### Exercise objective:
Exact copies of all the records below should be returned.

(Items listed in a dataset)
○ ○ ○ ○ ○ ○ ○
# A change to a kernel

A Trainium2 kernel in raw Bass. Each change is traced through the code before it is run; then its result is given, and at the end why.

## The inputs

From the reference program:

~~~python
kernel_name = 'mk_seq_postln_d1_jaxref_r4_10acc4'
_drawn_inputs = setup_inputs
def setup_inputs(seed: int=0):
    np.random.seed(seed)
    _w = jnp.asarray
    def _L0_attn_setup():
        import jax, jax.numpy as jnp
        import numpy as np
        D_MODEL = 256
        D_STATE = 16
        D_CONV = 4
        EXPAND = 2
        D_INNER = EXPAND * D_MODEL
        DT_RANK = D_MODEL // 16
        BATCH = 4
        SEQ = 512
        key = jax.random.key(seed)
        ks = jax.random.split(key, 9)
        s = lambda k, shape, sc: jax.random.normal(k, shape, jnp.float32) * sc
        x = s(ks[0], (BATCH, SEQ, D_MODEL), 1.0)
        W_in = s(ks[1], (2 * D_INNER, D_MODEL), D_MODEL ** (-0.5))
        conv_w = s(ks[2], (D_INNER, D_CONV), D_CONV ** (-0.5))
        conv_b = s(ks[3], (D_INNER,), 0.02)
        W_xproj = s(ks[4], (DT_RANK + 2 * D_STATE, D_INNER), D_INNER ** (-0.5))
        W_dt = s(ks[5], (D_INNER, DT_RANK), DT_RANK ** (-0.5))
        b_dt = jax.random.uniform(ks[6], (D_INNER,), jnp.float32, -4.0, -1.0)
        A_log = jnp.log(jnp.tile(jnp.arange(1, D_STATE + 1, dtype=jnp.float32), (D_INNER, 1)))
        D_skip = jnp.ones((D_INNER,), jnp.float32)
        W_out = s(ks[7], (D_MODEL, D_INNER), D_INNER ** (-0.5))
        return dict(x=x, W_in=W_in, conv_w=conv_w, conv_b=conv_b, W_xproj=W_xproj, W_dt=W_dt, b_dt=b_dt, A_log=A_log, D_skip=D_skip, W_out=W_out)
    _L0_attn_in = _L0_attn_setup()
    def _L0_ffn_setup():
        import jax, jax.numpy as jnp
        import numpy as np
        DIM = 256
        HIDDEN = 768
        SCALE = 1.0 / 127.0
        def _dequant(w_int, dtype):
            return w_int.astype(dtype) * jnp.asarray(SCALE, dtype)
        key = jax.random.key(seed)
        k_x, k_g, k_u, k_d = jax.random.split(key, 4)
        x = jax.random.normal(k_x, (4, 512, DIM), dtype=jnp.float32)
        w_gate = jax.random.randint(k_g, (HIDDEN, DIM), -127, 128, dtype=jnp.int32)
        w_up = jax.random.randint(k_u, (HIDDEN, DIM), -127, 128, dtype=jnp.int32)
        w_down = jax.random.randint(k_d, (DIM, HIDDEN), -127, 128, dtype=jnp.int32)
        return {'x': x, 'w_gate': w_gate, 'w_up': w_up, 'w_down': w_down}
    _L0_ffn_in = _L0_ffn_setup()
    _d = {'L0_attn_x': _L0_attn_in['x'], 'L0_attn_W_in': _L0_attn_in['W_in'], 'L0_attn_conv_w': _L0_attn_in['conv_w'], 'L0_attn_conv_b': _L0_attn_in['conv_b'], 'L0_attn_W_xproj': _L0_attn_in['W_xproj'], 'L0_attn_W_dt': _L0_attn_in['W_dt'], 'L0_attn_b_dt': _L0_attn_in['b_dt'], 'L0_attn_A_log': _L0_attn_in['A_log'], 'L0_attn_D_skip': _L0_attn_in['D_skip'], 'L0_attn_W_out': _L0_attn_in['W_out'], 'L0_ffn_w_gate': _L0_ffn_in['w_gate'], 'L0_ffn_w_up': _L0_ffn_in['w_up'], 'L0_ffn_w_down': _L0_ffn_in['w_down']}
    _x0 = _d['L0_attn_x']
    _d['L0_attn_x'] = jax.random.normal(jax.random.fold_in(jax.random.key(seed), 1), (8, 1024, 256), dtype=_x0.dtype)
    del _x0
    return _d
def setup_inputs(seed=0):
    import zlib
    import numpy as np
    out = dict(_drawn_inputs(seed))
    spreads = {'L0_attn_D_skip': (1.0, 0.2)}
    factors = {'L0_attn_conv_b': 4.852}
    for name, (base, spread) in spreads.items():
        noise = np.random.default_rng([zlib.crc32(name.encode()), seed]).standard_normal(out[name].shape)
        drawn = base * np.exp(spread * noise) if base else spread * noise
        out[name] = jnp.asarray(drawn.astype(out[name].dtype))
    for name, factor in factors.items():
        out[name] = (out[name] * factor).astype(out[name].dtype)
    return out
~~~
○ ○ ○ ○ ○ ○ ○
### Answer section:
# A change to a kernel

A Trainium2 kernel in raw Bass. Each change is traced through the code before it is run; then its result is given, and at the end why.

## The inputs

From the reference program:

~~~python
kernel_name = 'mk_seq_postln_d1_jaxref_r4_10acc4'
_drawn_inputs = setup_inputs
def setup_inputs(seed: int=0):
    np.random.seed(seed)
    _w = jnp.asarray
    def _L0_attn_setup():
        import jax, jax.numpy as jnp
        import numpy as np
        D_MODEL = 256
        D_STATE = 16
        D_CONV = 4
        EXPAND = 2
        D_INNER = EXPAND * D_MODEL
        DT_RANK = D_MODEL // 16
        BATCH = 4
        SEQ = 512
        key = jax.random.key(seed)
        ks = jax.random.split(key, 9)
        s = lambda k, shape, sc: jax.random.normal(k, shape, jnp.float32) * sc
        x = s(ks[0], (BATCH, SEQ, D_MODEL), 1.0)
        W_in = s(ks[1], (2 * D_INNER, D_MODEL), D_MODEL ** (-0.5))
        conv_w = s(ks[2], (D_INNER, D_CONV), D_CONV ** (-0.5))
        conv_b = s(ks[3], (D_INNER,), 0.02)
        W_xproj = s(ks[4], (DT_RANK + 2 * D_STATE, D_INNER), D_INNER ** (-0.5))
        W_dt = s(ks[5], (D_INNER, DT_RANK), DT_RANK ** (-0.5))
        b_dt = jax.random.uniform(ks[6], (D_INNER,), jnp.float32, -4.0, -1.0)
        A_log = jnp.log(jnp.tile(jnp.arange(1, D_STATE + 1, dtype=jnp.float32), (D_INNER, 1)))
        D_skip = jnp.ones((D_INNER,), jnp.float32)
        W_out = s(ks[7], (D_MODEL, D_INNER), D_INNER ** (-0.5))
        return dict(x=x, W_in=W_in, conv_w=conv_w, conv_b=conv_b, W_xproj=W_xproj, W_dt=W_dt, b_dt=b_dt, A_log=A_log, D_skip=D_skip, W_out=W_out)
    _L0_attn_in = _L0_attn_setup()
    def _L0_ffn_setup():
        import jax, jax.numpy as jnp
        import numpy as np
        DIM = 256
        HIDDEN = 768
        SCALE = 1.0 / 127.0
        def _dequant(w_int, dtype):
            return w_int.astype(dtype) * jnp.asarray(SCALE, dtype)
        key = jax.random.key(seed)
        k_x, k_g, k_u, k_d = jax.random.split(key, 4)
        x = jax.random.normal(k_x, (4, 512, DIM), dtype=jnp.float32)
        w_gate = jax.random.randint(k_g, (HIDDEN, DIM), -127, 128, dtype=jnp.int32)
        w_up = jax.random.randint(k_u, (HIDDEN, DIM), -127, 128, dtype=jnp.int32)
        w_down = jax.random.randint(k_d, (DIM, HIDDEN), -127, 128, dtype=jnp.int32)
        return {'x': x, 'w_gate': w_gate, 'w_up': w_up, 'w_down': w_down}
    _L0_ffn_in = _L0_ffn_setup()
    _d = {'L0_attn_x': _L0_attn_in['x'], 'L0_attn_W_in': _L0_attn_in['W_in'], 'L0_attn_conv_w': _L0_attn_in['conv_w'], 'L0_attn_conv_b': _L0_attn_in['conv_b'], 'L0_attn_W_xproj': _L0_attn_in['W_xproj'], 'L0_attn_W_dt': _L0_attn_in['W_dt'], 'L0_attn_b_dt': _L0_attn_in['b_dt'], 'L0_attn_A_log': _L0_attn_in['A_log'], 'L0_attn_D_skip': _L0_attn_in['D_skip'], 'L0_attn_W_out': _L0_attn_in['W_out'], 'L0_ffn_w_gate': _L0_ffn_in['w_gate'], 'L0_ffn_w_up': _L0_ffn_in['w_up'], 'L0_ffn_w_down': _L0_ffn_in['w_down']}
    _x0 = _d['L0_attn_x']
    _d['L0_attn_x'] = jax.random.normal(jax.random.fold_in(jax.random.key(seed), 1), (8, 1024, 256), dtype=_x0.dtype)
    del _x0
    return _d
def setup_inputs(seed=0):
    import zlib
    import numpy as np
    out = dict(_drawn_inputs(seed))
    spreads = {'L0_attn_D_skip': (1.0, 0.2)}
    factors = {'L0_attn_conv_b': 4.852}
    for name, (base, spread) in spreads.items():
        noise = np.random.default_rng([zlib.crc32(name.encode()), seed]).standard_normal(out[name].shape)
        drawn = base * np.exp(spread * noise) if base else spread * noise
        out[name] = jnp.asarray(drawn.astype(out[name].dtype))
    for name, factor in factors.items():
        out[name] = (out[name] * factor).astype(out[name].dtype)
    return out
~~~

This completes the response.